This is something a lot of people have been waiting for.
The United States will restore full diplomatic relations with Cuba and open an embassy in Havana for the first time in more than a half-century after the release of an American contractor held in prison for five years, President Obama announced on Wednesday.
In a deal negotiated during 18 months of secret talks hosted largely by Canada and encouraged by Pope Francis, who hosted a final meeting at the Vatican, Mr. Obama and President Raúl Castro of Cuba agreed in a telephone call to put aside decades of hostility to find a new relationship between the United States and the island nation just 90 miles off the American coast.
“We will end an outdated approach that for decades has failed to advance our interests and instead we will begin to normalize relations between our two countries,” Mr. Obama said in a nationally televised statement from the White House. The deal will “begin a new chapter among the nations of the Americas” and move beyond a “rigid policy that’s rooted in events that took place before most of us were born.”
The contractor, Alan P. Gross, traveled on an American government plane to the United States late Wednesday morning, and the United States sent back three Cuban spies who had been in an American prison since 2001. American officials said the Cuban spies were swapped for a United States intelligence agent who had been in a Cuban prison for nearly 20 years, and said Mr. Gross was not technically part of the swap, but was released separately on “humanitarian grounds.”
In addition, the United States will ease restrictions on remittances, travel and banking relations, and Cuba will release 53 Cuban prisoners identified as political prisoners by the United States government. Although the decades-old American embargo on Cuba will remain in place for now, the president called for an “honest and serious debate about lifting” it.
“These 50 years have shown that isolation has not worked,” Mr. Obama said. “It’s time for a new approach.”
If the reaction of the people in my office who have Cuban ties or are Cuban-American is any indication, it’s a stunning move. Some are still holding on to the idea that if we just kept tightening the grip, the Castro brothers would finally give up and install Jeffersonian democracy. Others — especially the younger ones who have no connection to the island other than through a parent or relative — see it as the beginning of the end of a policy that never worked and wasn’t intended to do much more than exact revenge for the Castros tossing out the capitalist exploiters and the Mafia. They have been hoping for an end to the freeze not out of nostalgia but out of a promise of normalization…and the prospect of selling 11 million Cubans McDonald’s and car parts.
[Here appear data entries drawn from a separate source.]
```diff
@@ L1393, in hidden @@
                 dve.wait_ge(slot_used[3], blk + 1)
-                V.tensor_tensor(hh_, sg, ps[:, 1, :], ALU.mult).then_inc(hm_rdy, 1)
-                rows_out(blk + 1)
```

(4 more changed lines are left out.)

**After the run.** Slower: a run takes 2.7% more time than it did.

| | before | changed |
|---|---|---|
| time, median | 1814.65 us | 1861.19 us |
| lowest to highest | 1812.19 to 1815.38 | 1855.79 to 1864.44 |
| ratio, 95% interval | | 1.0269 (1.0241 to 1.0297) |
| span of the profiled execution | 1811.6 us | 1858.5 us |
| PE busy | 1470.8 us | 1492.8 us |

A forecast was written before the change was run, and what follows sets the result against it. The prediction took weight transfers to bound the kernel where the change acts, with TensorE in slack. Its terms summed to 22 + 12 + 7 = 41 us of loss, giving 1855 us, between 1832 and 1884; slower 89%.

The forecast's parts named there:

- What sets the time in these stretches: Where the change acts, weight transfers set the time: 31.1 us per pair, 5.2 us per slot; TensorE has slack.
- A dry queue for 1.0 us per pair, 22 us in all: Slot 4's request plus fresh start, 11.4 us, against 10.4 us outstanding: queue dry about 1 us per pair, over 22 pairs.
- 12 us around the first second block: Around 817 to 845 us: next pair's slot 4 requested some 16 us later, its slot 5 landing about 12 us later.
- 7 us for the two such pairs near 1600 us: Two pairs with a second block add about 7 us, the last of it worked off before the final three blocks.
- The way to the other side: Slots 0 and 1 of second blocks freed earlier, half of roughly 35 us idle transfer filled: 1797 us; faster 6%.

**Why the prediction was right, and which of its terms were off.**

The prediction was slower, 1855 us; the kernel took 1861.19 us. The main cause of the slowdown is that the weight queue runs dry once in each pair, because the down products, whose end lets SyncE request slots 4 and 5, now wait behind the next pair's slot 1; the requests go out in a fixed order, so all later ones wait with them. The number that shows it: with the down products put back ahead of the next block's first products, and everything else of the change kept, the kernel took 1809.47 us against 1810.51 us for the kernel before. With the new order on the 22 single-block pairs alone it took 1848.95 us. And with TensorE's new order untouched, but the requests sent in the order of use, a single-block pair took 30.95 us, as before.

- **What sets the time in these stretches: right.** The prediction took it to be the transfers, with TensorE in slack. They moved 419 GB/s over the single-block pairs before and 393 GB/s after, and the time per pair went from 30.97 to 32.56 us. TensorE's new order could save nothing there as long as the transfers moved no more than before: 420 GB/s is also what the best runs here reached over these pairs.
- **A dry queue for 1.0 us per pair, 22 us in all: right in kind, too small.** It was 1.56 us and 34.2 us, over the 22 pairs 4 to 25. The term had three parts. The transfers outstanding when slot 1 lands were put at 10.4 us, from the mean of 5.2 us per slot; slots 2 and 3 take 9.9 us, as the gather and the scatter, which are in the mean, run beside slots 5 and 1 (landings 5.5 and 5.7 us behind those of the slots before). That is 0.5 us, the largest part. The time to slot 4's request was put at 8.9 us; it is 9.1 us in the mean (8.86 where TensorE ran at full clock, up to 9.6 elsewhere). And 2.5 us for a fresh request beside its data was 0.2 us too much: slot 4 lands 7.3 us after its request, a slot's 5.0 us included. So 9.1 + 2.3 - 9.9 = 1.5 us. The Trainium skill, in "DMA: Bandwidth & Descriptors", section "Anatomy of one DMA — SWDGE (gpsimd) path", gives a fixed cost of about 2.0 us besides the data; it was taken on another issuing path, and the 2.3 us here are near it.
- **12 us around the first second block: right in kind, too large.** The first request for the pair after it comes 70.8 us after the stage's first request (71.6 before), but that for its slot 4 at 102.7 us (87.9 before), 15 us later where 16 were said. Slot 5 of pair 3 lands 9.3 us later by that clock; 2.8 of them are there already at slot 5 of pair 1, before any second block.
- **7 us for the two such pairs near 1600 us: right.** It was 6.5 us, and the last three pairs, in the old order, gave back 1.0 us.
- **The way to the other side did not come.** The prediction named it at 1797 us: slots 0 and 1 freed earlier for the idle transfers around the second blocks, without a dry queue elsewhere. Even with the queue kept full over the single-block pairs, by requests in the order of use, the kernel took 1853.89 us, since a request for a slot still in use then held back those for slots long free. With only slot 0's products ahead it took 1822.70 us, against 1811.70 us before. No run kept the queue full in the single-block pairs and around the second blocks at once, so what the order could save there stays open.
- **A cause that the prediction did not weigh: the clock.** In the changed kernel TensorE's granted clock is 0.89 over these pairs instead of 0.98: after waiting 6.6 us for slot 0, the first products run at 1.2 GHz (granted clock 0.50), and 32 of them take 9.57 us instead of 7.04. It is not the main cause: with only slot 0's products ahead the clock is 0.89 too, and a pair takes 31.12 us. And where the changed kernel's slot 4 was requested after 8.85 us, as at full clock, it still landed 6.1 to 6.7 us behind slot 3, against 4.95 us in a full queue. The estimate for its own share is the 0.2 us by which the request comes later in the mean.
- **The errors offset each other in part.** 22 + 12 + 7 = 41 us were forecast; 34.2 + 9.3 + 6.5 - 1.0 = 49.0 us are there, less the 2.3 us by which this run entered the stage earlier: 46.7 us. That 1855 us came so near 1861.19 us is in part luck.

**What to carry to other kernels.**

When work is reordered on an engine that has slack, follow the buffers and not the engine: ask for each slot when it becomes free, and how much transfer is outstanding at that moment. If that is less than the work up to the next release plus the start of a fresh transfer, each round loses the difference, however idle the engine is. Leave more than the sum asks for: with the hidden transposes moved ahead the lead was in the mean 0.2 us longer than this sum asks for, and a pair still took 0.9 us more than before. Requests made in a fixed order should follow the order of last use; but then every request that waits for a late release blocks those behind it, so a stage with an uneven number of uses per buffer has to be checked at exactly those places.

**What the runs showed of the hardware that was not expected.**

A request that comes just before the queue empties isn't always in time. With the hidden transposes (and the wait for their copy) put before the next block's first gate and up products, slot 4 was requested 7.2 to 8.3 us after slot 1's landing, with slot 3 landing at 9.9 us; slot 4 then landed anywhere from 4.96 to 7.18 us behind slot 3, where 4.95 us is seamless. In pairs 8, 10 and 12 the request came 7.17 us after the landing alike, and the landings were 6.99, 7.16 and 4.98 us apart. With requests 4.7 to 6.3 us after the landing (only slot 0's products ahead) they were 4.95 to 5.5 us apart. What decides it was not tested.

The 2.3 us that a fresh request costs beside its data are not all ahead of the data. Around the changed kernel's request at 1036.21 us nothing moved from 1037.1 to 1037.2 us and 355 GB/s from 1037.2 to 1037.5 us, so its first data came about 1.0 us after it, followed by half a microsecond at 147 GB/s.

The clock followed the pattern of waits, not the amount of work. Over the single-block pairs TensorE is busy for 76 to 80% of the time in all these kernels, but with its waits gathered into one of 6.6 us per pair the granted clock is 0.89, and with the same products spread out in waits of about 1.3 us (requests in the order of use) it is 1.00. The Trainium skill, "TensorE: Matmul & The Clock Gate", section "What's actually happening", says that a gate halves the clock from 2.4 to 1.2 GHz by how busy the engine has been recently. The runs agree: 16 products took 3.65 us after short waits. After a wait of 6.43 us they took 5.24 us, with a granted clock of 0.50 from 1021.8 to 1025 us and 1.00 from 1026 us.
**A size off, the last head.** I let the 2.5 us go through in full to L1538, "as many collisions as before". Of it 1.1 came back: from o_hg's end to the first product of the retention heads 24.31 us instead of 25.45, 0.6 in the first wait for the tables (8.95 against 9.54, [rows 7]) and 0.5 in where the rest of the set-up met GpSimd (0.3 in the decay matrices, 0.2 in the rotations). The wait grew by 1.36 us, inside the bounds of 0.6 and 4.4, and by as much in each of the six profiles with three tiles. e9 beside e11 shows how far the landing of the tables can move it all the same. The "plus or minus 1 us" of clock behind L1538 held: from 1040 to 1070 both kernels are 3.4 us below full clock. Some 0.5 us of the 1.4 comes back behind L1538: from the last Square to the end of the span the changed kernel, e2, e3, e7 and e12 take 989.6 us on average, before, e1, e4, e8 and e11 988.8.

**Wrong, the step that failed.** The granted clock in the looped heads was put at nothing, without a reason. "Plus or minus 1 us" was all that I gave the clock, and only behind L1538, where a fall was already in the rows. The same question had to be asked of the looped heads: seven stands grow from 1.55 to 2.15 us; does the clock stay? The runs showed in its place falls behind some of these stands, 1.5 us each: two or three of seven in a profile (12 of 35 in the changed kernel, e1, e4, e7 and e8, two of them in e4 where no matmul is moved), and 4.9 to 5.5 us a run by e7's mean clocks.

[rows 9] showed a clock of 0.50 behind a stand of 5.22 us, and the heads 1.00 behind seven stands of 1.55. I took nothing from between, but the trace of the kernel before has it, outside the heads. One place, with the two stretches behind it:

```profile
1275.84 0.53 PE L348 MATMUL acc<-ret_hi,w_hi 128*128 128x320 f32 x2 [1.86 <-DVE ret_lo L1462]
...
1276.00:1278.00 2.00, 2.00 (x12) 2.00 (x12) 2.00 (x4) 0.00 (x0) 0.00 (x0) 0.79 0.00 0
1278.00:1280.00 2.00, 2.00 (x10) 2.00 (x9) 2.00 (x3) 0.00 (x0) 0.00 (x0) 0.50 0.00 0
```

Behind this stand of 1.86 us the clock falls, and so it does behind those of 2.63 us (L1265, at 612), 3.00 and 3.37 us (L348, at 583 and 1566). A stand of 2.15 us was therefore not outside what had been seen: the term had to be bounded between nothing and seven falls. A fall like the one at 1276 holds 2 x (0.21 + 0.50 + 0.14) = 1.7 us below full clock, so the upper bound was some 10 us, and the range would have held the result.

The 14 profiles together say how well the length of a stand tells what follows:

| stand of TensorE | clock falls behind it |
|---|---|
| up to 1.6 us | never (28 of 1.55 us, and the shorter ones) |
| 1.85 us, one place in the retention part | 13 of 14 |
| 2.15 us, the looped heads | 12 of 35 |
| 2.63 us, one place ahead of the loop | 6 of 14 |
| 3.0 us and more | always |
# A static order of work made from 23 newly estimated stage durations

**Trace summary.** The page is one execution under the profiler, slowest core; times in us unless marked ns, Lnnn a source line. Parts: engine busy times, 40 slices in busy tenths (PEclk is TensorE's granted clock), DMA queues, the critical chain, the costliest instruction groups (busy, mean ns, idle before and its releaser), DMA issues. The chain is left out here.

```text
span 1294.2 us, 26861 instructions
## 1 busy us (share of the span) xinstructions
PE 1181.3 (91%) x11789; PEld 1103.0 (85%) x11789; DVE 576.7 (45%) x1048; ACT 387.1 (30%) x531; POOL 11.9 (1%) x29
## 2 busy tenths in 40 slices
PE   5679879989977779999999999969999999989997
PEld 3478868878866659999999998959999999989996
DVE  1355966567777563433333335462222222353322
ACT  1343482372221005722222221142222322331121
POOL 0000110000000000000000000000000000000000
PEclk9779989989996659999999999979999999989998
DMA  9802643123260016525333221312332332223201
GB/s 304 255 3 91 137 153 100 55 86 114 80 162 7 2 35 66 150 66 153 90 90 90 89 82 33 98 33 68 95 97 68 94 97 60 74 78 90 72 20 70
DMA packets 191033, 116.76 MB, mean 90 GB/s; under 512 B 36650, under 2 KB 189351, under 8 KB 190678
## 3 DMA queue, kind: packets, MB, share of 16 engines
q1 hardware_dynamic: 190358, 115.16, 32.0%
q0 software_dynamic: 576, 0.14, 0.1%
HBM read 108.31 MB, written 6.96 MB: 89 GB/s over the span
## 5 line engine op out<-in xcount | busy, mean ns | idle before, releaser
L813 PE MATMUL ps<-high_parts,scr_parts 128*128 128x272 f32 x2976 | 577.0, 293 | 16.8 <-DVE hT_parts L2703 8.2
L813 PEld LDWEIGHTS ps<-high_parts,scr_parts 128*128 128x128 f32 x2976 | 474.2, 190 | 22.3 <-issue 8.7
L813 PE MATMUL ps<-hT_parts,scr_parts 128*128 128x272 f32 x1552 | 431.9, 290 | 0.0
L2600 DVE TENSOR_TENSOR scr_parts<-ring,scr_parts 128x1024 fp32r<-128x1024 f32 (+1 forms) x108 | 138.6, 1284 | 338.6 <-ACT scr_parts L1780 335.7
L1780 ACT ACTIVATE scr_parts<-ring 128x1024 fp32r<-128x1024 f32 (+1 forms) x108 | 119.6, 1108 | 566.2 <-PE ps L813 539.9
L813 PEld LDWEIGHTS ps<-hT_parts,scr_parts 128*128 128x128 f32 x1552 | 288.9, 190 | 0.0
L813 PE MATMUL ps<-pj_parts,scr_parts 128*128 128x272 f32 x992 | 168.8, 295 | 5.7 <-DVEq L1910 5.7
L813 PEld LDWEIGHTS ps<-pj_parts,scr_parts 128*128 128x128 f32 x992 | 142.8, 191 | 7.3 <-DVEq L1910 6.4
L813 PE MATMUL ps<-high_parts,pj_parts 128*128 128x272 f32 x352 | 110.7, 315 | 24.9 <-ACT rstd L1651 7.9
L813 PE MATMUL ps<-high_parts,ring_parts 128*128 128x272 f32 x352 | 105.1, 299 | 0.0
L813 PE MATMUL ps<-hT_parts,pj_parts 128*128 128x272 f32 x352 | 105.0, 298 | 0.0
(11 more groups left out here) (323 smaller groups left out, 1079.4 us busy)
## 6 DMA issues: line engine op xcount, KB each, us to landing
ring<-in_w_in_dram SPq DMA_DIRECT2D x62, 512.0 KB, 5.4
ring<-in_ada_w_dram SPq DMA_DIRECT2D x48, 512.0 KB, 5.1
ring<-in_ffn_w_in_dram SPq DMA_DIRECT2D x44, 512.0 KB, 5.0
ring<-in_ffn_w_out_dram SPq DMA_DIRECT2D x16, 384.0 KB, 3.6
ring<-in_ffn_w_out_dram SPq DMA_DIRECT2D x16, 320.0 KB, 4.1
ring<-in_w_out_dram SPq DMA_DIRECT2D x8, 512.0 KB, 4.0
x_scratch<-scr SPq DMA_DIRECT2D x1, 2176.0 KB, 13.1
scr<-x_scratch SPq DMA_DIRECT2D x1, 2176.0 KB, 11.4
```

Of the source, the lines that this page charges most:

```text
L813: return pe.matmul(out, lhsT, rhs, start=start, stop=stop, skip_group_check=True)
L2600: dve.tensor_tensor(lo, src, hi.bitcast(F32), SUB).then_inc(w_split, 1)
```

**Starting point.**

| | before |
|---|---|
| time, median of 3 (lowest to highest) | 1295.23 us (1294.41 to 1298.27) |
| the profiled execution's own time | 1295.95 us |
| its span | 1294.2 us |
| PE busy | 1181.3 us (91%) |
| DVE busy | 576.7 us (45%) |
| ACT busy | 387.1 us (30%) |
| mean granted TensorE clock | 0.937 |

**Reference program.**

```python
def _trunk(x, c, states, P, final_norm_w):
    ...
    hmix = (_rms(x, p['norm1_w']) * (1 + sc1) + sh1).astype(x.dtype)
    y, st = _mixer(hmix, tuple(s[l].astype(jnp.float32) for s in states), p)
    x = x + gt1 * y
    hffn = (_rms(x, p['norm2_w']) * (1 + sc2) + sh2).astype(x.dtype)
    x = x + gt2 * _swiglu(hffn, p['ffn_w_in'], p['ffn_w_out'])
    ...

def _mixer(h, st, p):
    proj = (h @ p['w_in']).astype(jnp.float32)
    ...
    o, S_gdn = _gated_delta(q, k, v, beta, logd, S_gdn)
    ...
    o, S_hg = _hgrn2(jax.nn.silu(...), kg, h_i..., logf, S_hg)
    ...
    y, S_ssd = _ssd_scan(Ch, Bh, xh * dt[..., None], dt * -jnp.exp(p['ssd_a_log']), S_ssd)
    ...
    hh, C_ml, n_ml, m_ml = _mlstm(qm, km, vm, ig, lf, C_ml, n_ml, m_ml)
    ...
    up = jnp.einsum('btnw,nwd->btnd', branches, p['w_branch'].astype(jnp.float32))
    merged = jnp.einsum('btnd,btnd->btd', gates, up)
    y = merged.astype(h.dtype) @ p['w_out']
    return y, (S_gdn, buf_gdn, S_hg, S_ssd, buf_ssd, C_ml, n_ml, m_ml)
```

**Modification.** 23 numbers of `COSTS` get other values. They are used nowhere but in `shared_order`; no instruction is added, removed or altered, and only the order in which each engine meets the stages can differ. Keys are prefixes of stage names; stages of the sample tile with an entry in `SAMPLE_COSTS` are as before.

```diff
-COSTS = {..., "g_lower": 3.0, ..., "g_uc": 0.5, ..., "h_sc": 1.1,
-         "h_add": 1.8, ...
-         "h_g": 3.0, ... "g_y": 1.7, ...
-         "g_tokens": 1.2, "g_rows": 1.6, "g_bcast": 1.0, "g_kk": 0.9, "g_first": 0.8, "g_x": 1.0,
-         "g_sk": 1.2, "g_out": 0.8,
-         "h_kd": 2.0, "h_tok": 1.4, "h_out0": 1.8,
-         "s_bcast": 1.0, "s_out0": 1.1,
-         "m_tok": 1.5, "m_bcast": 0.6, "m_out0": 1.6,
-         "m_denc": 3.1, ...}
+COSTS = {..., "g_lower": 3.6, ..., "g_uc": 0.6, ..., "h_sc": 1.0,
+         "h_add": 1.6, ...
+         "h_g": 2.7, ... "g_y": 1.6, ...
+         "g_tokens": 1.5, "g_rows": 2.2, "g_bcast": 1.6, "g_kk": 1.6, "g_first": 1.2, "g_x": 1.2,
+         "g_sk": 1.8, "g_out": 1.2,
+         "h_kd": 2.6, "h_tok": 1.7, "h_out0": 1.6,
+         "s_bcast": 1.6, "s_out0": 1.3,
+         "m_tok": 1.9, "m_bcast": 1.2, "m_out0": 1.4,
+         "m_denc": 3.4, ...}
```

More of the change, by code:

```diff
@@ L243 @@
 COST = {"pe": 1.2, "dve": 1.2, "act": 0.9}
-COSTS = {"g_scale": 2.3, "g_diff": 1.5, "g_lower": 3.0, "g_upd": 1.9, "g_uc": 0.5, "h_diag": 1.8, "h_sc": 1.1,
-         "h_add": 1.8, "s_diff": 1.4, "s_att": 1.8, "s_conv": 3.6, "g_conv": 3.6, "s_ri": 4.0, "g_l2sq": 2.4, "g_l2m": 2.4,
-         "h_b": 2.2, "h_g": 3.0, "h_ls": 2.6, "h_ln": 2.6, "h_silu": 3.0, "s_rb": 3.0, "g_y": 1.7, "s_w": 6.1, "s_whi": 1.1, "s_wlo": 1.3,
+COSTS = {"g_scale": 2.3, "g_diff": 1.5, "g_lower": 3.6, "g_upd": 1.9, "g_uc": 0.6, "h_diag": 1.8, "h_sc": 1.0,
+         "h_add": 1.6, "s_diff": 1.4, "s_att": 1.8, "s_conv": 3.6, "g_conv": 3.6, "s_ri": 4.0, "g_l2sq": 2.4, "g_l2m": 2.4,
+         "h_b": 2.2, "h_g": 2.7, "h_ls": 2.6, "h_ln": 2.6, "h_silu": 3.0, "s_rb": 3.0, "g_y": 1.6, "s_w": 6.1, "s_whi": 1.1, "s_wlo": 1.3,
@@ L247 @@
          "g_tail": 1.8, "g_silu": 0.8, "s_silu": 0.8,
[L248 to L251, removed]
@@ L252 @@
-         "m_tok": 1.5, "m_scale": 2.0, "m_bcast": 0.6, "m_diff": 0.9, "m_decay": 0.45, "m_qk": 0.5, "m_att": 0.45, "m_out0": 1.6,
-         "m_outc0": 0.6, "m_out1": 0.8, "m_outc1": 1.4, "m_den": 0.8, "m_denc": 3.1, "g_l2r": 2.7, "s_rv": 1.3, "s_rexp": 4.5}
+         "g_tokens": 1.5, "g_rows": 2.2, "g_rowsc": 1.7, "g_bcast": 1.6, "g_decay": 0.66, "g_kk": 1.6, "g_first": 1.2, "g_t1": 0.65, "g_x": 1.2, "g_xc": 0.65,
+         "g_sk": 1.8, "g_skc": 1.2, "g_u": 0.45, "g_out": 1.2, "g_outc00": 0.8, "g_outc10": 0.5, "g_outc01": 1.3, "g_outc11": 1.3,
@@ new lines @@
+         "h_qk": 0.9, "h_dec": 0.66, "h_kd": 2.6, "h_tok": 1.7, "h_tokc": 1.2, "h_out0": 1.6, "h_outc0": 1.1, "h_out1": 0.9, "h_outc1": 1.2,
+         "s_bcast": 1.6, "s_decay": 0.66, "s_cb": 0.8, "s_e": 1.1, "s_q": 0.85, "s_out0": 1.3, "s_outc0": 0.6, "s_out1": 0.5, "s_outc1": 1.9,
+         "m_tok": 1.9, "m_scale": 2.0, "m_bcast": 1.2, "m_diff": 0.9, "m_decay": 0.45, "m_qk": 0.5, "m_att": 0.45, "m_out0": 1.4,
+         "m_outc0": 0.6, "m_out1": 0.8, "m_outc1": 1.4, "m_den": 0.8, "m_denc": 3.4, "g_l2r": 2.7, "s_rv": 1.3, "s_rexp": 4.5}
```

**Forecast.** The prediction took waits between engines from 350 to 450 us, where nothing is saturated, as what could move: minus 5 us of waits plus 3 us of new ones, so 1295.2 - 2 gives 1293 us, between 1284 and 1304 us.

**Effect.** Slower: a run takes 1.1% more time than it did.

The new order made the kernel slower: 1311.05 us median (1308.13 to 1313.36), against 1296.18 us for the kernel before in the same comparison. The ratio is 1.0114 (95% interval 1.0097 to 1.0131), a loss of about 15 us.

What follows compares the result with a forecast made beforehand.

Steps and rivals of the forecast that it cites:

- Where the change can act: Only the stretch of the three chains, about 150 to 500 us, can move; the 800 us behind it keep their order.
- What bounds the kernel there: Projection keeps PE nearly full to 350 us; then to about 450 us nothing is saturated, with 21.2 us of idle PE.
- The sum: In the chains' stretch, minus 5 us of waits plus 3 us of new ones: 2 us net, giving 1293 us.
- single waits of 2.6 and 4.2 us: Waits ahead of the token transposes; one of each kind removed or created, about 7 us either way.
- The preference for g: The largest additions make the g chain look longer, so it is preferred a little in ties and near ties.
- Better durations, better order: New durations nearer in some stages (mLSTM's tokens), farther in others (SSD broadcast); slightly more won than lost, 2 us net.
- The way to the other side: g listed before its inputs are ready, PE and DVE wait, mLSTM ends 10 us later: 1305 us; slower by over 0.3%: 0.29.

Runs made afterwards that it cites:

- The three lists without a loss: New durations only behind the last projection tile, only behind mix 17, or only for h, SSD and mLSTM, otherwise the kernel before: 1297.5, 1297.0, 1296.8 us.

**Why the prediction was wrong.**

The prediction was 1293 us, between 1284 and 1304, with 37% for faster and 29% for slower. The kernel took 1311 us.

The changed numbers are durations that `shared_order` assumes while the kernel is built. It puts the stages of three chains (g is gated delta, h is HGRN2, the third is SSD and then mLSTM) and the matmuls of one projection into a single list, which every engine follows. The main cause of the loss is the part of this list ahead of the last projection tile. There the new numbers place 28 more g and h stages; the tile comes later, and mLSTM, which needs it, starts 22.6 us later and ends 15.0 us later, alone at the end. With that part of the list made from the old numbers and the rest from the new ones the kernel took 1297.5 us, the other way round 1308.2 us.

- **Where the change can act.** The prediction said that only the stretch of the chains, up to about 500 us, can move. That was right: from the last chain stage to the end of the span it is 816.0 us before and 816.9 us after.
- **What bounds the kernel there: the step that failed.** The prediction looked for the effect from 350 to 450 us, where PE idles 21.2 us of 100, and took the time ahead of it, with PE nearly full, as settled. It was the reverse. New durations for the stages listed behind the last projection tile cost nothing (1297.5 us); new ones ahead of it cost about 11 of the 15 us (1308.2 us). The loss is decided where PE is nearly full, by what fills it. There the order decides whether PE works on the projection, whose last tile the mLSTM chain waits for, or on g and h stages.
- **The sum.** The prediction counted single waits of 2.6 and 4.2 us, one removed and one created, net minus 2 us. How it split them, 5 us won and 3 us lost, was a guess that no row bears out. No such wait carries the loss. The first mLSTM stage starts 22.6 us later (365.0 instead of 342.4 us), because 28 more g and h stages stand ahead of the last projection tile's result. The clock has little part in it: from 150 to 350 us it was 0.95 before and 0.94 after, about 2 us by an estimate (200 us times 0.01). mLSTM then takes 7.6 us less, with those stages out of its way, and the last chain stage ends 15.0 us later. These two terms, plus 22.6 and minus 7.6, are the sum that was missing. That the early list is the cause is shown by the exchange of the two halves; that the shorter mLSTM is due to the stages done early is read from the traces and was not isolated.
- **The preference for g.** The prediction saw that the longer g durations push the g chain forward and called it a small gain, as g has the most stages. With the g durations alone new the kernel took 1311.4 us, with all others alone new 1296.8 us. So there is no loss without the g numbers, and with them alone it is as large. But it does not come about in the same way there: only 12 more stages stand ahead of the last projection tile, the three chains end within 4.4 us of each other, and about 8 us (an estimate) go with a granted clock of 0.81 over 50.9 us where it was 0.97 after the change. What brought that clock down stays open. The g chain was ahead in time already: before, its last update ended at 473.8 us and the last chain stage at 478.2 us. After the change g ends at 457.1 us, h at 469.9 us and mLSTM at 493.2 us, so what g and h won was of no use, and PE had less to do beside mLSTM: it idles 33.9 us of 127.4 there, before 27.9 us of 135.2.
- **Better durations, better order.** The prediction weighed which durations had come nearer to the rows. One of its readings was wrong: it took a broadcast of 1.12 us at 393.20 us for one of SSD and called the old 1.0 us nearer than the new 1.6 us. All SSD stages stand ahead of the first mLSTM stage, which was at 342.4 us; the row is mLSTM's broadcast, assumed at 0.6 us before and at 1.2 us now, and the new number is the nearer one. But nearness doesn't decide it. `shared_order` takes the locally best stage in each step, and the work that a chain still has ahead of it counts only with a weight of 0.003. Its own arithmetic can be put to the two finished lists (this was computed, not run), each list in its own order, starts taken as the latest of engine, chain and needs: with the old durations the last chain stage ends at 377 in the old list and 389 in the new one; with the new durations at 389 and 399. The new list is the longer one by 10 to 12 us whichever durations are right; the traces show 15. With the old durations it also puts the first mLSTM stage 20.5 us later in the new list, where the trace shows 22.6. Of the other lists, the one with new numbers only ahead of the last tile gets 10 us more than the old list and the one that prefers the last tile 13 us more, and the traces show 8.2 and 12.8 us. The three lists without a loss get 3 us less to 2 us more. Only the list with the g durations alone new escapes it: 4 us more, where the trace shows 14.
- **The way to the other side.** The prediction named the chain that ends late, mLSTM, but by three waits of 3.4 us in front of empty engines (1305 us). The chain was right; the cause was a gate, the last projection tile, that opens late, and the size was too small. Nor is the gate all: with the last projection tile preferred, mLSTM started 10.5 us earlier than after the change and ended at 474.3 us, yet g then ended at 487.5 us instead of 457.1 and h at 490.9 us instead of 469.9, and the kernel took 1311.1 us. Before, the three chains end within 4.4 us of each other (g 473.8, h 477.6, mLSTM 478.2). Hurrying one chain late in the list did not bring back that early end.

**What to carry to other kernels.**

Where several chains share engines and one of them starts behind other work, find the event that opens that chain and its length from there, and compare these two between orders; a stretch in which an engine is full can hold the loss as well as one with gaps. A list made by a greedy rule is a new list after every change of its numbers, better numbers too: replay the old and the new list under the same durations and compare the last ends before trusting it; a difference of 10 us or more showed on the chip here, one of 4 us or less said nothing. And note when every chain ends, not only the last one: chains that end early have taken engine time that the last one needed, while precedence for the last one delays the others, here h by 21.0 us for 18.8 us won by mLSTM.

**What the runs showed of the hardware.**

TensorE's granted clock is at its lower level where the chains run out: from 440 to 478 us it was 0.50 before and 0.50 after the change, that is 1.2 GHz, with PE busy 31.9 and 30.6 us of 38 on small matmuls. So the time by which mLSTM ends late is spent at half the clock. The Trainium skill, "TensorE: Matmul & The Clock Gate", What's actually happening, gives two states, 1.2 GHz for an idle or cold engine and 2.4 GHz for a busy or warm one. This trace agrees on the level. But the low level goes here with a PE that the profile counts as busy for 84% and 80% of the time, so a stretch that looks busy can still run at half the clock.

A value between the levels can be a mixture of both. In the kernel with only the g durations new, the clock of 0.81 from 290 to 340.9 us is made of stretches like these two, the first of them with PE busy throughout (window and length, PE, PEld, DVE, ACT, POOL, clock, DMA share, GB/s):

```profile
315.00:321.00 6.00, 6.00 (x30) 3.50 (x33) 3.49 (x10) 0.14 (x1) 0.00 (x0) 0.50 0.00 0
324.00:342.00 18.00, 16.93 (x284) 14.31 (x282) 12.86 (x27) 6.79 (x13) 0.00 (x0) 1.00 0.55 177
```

Not being Cuban or having any connection to the island, I have never understood the embargo. I don’t have the visceral feeling that the Cuban revolution caused in the people who left everything behind and the hatred they have for the men who they hold personally responsible for upending their lives and killing people they knew. But now, more than fifty years after the revolution and an embargo that did nothing but harm to the average Cuban and served as the excuse for further crackdowns, all that has come of it is the burning hatred that has consumed lives and torn families apart.
Hate only destroys. Nothing good would come from continuing the mistrust and rhetoric. If reconciliation with Vietnam, where we fought a war that killed millions and caused a permanent scar across our nation, can happen, so it can with Cuba if we put hatred aside and show the world and ourselves that we can do it.